→ Exercise requirements:
Lines before the one containing "xo[i] = wp.tile([128, 2" are left out; return that line and every line after it exactly, through the end of the data below.

[Excerpts from a dataset]
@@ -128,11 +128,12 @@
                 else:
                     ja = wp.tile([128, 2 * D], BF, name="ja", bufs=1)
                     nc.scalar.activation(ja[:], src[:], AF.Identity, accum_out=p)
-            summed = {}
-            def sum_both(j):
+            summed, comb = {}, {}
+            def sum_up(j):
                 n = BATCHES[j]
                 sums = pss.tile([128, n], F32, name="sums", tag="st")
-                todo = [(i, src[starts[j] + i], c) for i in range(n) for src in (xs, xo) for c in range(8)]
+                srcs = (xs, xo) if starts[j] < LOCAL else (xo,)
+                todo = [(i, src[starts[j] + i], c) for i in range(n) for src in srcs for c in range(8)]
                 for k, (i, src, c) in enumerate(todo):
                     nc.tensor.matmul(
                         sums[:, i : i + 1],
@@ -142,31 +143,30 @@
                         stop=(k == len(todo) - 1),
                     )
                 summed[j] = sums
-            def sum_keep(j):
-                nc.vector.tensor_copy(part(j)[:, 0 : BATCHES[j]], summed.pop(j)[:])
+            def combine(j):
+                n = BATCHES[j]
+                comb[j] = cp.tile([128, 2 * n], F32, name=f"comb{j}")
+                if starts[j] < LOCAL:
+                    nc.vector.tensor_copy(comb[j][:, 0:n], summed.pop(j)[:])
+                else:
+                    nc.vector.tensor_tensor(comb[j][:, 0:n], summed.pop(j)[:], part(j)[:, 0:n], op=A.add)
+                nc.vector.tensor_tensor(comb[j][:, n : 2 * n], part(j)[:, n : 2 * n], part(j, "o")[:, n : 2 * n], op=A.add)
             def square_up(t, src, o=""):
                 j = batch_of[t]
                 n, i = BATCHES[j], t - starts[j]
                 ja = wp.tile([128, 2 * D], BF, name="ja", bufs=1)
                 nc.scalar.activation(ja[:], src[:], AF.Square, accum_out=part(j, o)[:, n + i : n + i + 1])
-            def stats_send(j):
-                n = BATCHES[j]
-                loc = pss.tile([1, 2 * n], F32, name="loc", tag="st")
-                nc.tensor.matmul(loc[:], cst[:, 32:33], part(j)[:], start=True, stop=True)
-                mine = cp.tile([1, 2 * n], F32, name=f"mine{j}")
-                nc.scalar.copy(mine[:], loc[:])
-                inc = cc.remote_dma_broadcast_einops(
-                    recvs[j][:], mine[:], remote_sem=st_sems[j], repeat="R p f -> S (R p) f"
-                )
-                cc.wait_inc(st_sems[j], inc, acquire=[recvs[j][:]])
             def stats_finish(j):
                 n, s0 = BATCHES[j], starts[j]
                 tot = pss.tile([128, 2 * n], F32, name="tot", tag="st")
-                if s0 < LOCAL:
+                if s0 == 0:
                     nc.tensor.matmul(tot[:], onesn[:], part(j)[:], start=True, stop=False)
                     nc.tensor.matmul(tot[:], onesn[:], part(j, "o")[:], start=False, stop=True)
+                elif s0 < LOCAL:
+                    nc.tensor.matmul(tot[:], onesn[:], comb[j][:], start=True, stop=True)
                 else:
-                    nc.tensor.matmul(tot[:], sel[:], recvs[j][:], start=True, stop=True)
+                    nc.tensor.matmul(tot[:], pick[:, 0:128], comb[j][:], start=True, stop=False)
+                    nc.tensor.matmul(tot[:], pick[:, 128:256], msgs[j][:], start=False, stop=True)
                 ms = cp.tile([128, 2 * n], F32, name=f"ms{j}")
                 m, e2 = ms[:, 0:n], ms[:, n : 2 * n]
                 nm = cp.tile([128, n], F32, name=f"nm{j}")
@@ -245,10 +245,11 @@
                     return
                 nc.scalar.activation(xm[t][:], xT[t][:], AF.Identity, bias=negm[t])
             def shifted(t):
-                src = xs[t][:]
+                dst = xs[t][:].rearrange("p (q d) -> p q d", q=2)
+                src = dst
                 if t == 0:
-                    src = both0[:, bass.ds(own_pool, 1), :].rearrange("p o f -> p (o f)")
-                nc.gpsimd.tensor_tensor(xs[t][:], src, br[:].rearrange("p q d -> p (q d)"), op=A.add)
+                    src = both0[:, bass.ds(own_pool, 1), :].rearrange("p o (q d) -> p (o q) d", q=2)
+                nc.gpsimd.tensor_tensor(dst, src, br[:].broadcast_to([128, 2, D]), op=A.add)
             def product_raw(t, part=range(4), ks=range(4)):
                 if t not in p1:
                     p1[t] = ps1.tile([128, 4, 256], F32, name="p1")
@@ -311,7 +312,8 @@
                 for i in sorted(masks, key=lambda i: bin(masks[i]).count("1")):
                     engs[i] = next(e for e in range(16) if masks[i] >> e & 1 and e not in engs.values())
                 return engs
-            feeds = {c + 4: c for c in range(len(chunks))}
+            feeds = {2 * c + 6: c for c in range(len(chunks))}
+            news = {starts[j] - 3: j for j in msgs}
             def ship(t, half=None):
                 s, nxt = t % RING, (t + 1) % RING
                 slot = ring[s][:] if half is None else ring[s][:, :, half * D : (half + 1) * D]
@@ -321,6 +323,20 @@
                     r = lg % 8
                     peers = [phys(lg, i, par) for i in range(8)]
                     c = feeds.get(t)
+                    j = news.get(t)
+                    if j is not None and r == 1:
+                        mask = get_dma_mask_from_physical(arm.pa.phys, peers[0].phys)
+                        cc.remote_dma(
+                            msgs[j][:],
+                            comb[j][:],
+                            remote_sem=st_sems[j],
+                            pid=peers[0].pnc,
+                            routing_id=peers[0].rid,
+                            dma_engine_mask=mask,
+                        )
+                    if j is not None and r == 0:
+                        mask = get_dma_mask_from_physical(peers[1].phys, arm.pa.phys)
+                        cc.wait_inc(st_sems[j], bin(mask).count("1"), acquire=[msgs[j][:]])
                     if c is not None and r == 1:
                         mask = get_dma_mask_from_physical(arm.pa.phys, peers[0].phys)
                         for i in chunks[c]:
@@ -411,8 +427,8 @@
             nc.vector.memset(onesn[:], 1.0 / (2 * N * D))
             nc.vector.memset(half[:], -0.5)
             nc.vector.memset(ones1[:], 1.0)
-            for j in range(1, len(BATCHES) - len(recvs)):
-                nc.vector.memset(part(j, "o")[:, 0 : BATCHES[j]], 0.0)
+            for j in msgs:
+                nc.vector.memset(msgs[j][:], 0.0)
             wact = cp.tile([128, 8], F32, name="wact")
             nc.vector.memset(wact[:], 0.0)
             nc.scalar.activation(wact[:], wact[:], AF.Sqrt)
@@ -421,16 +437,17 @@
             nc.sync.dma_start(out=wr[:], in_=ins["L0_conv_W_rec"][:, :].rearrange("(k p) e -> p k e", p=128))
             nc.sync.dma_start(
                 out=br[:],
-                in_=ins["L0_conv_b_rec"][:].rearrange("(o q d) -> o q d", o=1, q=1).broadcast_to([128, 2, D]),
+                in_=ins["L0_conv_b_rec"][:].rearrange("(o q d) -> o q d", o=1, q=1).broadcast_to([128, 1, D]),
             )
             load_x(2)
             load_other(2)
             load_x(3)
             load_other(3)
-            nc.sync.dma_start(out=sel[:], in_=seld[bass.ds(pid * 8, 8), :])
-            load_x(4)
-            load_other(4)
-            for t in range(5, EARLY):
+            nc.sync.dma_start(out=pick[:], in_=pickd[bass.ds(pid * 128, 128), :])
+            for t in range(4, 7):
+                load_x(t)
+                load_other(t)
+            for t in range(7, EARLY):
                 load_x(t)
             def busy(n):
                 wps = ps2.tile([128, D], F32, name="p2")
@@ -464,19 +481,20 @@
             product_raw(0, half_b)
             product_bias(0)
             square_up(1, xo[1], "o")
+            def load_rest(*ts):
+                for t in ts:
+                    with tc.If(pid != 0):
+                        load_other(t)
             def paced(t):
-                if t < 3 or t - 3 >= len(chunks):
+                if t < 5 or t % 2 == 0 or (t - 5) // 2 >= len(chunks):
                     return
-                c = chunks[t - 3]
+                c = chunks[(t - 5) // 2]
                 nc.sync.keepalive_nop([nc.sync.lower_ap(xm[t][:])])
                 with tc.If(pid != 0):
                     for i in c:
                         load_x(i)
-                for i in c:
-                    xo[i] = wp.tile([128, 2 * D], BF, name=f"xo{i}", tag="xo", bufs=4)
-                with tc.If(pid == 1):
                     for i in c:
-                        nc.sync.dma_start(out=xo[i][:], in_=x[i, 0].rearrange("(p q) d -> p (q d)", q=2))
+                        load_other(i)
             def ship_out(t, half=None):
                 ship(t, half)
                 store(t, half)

→ Answer to this problem:
-                    xo[i] = wp.tile([128, 2 * D], BF, name=f"xo{i}", tag="xo", bufs=4)
-                with tc.If(pid == 1):
                     for i in c:
-                        nc.sync.dma_start(out=xo[i][:], in_=x[i, 0].rearrange("(p q) d -> p (q d)", q=2))
+                        load_other(i)
             def ship_out(t, half=None):
                 ship(t, half)
                 store(t, half)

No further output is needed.